Capítulo 3 - Vã Esperança

Minha chegada em casa após uma longa hora de recordações foi mais atenciosa que o normal. Minha mãe estava almoçando em frente à TV, e Mike, meu labrador amarelo de porte grande mordia um osso aos pés dela. As perguntas sobre minha saúde que saíram da boca de minha mãe me deixaram constrangido. Eu ainda estava em transe por ter ido a um lugar onde estive somente no ano passado, nunca mais.
Fiz carinho na cabeça de Mike, que me lambeu, e subi as escadas. Deixei minha mochila em meu quarto e fui ao banheiro. Olhei para o espelho e tive uma surpresa: meu rosto se encontrava com um sorriso enorme, quase que ridículo, em sua superfície. Meus olhos e nariz desincharam, meus lábios agora só ficavam abertos para falar e sorrir. Testei minha fala, agora era só uma rouquidão grave, pelo menos eu conseguia falar. Era horrível não poder conversar direito.
Tirei todas as peças de roupa de meu corpo, até ficar completamente congelado sem algum pedaço de pano. Tomei uma ducha quente, que relaxou meus músculos, e pela primeira vez desde o inverno passado, me deu vontade de ficar em casa, repousando, fazendo absolutamente nada.
Decidi que iria adiantar minhas tarefas escolares, e fiz para uma semana. Isso ocupou duas horas de minha tarde, então quis ligar o notebook e ficar passando o tempo.
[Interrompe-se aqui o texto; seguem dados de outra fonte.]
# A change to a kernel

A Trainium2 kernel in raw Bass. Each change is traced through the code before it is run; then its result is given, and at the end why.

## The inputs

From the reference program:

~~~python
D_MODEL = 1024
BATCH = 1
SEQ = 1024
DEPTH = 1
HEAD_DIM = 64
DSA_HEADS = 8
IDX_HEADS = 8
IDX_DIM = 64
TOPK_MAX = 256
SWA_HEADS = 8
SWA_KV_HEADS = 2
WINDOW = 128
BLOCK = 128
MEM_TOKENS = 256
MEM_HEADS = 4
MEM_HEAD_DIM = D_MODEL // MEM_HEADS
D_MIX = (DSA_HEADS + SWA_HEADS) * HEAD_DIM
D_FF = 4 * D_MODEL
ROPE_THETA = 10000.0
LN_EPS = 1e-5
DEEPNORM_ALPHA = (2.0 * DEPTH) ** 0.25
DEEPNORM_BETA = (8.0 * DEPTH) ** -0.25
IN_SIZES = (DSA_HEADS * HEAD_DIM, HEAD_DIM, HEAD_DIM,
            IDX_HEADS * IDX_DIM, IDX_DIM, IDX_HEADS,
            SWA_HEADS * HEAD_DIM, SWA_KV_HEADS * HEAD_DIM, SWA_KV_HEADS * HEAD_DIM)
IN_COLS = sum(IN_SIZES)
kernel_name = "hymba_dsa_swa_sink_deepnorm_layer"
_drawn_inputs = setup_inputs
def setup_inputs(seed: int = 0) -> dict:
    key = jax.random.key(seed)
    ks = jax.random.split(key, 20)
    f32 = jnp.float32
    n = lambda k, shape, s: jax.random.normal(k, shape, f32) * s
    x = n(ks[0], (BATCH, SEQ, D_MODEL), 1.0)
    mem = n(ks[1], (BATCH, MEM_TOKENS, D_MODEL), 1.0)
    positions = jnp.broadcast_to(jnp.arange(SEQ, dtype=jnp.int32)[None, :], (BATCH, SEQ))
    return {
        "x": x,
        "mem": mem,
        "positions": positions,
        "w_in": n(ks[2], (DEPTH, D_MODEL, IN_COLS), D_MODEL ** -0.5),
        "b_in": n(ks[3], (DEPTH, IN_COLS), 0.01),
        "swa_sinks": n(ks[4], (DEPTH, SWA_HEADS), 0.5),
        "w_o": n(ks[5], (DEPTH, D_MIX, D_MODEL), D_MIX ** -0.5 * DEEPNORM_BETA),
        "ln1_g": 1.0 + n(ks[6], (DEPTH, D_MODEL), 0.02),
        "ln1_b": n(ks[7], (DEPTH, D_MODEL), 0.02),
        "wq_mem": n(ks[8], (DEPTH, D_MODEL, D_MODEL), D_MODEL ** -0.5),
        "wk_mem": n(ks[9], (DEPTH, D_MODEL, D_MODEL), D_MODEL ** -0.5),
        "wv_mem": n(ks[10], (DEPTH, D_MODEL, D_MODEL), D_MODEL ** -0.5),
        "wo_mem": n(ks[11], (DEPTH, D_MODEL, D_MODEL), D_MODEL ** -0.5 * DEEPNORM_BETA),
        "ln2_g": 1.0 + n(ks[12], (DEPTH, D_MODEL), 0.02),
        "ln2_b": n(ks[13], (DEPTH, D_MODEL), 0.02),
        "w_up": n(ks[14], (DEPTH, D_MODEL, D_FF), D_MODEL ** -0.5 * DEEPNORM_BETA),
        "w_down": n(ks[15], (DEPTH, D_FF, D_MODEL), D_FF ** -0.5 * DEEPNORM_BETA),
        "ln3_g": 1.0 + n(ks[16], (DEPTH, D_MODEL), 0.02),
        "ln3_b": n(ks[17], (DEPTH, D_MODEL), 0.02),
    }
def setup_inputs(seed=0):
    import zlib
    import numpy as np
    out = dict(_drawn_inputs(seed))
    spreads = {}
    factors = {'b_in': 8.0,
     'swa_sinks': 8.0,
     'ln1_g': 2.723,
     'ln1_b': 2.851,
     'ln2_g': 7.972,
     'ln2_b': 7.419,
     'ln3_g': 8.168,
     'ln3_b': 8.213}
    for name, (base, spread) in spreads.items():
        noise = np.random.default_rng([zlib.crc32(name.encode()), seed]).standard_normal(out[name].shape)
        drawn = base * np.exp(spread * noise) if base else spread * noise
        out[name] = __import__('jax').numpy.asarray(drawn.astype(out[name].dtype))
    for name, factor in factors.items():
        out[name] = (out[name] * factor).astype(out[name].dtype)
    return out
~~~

Liguei meu aparelho de som e deixei o CD de Daft Punk em um volume agradável. Sentei com as costas na cabeceira da cama, o notebook no colo, sobre uma manta grossa. Vasculhei minha página da Internet e meu e-mail cantando as músicas que sabia de cor. Foi quando, ao ver minha página, vi uma mensagem em particular de Mariana.

“Guilherme. Eu sei que faz pouco tempo que nos conhecemos.
Quanto tempo, na verdade? Quase um ano.
Isso não dá motivos para excluir a possibilidade de nossa amizade ser tão boa a ponto de parecer que somos amigos desde sempre.
E eu já te disse que você é lindo?
Aliás, todas as garotas devem te dizer isso, .
Então, quem sou eu, uma garota gorda, problemática, míope, para achar que eu teria alguma chance?”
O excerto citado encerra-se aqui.